Force on one half due to the other

Consider a small patch of area $dA_1$ and $dA_2$ on the two hemispheres.The force of interaction between two hemispheres $F=\int \int \frac{\sigma_1 dA_1 \sigma_2 dA_2}{4\pi \epsilon_0 |r_{12}|^2 } \hat{r_{12}}$ which can be written as $F=\frac{\sigma_1 \sigma_2}{4\pi \epsilon_0} k$ where $k=\int \int \frac{dA_1dA_2}{|r_{12}|^2} \hat{r_{12}}$ is a purely geometric quantity.Here the double integral runs over the surface area of the sphere.

In order to evaluate the geometrical quantity use $\sigma$ as the uniform charge density of the entire sphere.So $\frac{\sigma^2}{2\epsilon_0} \pi R^2 = \frac{\sigma^2}{4\pi \epsilon_0} k$ Obtain k and subsitute to get the required force of interaction

The interaction between any two small pieces from each hemisphere is always proportional to $\sigma_1 \times \sigma_2$ , so the force between the two hemispheres is also proportional to it. Knowing this, we can

1. set $\sigma_1 = \sigma_2 \equiv \sigma$ ,
2. evaluate the interaction force (which will be proportional to $\sigma^2$ ),
3. and then restore the general result by replacing $\sigma^2$ with $\sigma_1 \sigma_2$ .

For the case where $\sigma_1 = \sigma_2 \equiv \sigma$ , the system becomes a uniformly charged sphere, with charge $Q$ and potential energy $\mathcal{E}$ $Q = 4 \pi R^2 \sigma \\ \mathcal{E} = \frac{Q^2}{8 \pi \epsilon_0 R}$ The key is to evaluate the tension $f$ on the charged sphere, which can be obtained using the principal of virtual work .

Consider an infinitesimal change of radius $R \rightarrow R + dR$ , the change of the potential energy will be $d\mathcal{E} = - \frac{Q^2 dR}{8 \pi \epsilon_0 R^2}$ which should match the work done by the tension force on the sphere $dW = f \times d A = f dR \frac{d}{dR} ( 4 \pi R^2 ) = 8 \pi f R dR \equiv - d \mathcal{E}$ where $A = 4 \pi R^2$ is the area of the sphere.
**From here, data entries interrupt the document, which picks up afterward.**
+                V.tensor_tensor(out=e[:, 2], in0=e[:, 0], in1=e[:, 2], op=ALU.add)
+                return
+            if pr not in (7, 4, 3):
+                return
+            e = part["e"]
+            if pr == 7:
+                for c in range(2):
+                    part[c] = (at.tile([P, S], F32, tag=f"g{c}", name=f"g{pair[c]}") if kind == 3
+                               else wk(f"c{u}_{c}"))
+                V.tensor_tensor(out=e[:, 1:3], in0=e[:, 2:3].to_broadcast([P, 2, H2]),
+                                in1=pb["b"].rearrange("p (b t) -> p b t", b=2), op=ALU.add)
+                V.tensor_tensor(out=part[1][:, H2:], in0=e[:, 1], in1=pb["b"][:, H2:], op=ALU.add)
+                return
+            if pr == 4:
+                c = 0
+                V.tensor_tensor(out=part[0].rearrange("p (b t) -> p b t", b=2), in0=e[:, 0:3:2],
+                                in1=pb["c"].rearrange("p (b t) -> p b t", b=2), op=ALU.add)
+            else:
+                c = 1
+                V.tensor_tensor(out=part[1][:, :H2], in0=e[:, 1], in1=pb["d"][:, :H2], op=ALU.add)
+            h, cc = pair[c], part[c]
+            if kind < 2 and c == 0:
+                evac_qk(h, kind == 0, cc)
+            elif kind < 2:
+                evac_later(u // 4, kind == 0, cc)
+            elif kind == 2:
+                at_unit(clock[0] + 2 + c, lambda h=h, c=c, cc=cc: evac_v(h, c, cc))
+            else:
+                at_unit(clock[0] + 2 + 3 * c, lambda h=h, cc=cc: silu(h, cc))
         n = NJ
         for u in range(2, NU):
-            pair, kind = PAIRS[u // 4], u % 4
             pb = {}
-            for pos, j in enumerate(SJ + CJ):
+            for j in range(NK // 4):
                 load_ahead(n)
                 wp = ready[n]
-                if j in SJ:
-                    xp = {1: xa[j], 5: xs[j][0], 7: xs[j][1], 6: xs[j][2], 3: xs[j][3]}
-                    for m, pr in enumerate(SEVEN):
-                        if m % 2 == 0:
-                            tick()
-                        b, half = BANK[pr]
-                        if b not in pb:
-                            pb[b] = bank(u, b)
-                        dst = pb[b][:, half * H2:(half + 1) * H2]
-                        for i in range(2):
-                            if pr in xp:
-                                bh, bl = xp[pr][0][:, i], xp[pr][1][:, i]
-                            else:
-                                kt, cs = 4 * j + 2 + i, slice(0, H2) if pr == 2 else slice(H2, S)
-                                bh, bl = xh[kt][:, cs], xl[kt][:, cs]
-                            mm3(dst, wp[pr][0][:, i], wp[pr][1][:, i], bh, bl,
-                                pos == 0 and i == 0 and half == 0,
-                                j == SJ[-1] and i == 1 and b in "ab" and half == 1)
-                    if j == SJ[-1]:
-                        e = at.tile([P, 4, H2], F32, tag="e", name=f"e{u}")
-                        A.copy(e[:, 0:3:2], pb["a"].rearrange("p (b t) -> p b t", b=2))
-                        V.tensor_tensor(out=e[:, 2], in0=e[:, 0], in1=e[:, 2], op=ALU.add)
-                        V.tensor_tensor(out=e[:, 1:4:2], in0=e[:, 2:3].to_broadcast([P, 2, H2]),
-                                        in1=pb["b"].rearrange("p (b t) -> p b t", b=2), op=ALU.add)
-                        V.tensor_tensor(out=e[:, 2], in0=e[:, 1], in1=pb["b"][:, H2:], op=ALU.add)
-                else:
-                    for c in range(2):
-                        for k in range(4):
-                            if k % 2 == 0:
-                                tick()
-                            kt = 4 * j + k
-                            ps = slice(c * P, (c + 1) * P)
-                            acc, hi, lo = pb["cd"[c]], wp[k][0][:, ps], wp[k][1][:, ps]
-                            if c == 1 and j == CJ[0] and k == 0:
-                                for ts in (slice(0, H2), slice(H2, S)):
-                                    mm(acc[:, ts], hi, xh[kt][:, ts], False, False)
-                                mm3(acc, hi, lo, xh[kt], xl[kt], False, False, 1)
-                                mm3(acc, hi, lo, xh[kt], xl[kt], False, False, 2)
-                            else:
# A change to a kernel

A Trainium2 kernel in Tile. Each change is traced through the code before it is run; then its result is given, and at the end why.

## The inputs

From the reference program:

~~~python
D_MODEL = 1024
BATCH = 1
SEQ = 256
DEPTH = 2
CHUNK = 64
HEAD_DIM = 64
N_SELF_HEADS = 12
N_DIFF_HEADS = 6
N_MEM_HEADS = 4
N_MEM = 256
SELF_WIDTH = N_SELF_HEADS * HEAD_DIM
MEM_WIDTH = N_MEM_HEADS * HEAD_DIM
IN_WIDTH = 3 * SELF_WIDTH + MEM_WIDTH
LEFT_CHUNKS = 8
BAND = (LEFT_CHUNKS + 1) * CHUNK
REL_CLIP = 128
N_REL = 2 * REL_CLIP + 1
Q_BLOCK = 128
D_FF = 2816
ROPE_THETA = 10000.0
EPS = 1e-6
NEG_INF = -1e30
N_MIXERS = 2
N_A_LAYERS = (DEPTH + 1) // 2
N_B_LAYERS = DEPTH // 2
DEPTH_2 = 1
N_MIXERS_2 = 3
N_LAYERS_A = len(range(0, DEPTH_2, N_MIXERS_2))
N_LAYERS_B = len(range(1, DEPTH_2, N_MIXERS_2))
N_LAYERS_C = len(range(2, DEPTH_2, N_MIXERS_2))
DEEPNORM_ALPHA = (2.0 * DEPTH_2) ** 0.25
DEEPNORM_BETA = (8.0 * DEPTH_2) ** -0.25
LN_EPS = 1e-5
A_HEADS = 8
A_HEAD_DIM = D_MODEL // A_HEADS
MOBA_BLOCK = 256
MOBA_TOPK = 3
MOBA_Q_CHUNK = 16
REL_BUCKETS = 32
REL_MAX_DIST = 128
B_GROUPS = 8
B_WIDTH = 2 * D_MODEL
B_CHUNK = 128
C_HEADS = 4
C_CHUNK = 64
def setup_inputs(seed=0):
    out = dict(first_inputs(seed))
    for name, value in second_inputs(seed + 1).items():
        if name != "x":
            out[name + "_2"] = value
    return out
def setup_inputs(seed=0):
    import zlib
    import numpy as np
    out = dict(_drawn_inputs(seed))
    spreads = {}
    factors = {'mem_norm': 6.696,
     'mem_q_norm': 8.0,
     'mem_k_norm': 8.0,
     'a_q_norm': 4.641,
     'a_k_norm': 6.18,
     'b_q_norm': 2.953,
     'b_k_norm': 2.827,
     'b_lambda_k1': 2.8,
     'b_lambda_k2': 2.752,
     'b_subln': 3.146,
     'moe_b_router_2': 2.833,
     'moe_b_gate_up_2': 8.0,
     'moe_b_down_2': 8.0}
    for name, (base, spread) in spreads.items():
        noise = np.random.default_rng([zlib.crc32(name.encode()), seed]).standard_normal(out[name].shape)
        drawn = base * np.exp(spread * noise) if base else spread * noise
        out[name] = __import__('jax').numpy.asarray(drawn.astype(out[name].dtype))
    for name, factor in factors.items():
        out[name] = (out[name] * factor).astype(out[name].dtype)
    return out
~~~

The the interaction force between the two hemisphere (when $\sigma_1 = \sigma_2 \equiv \sigma$ ) is $F = 2\pi R \times f = \frac{Q^2} {32 \pi \epsilon_0 R^2} = \frac{\pi R^2 \sigma^2}{2 \epsilon_0}$

Replacing $\sigma^2$ with $\sigma_1 \sigma_2$ gives the final result.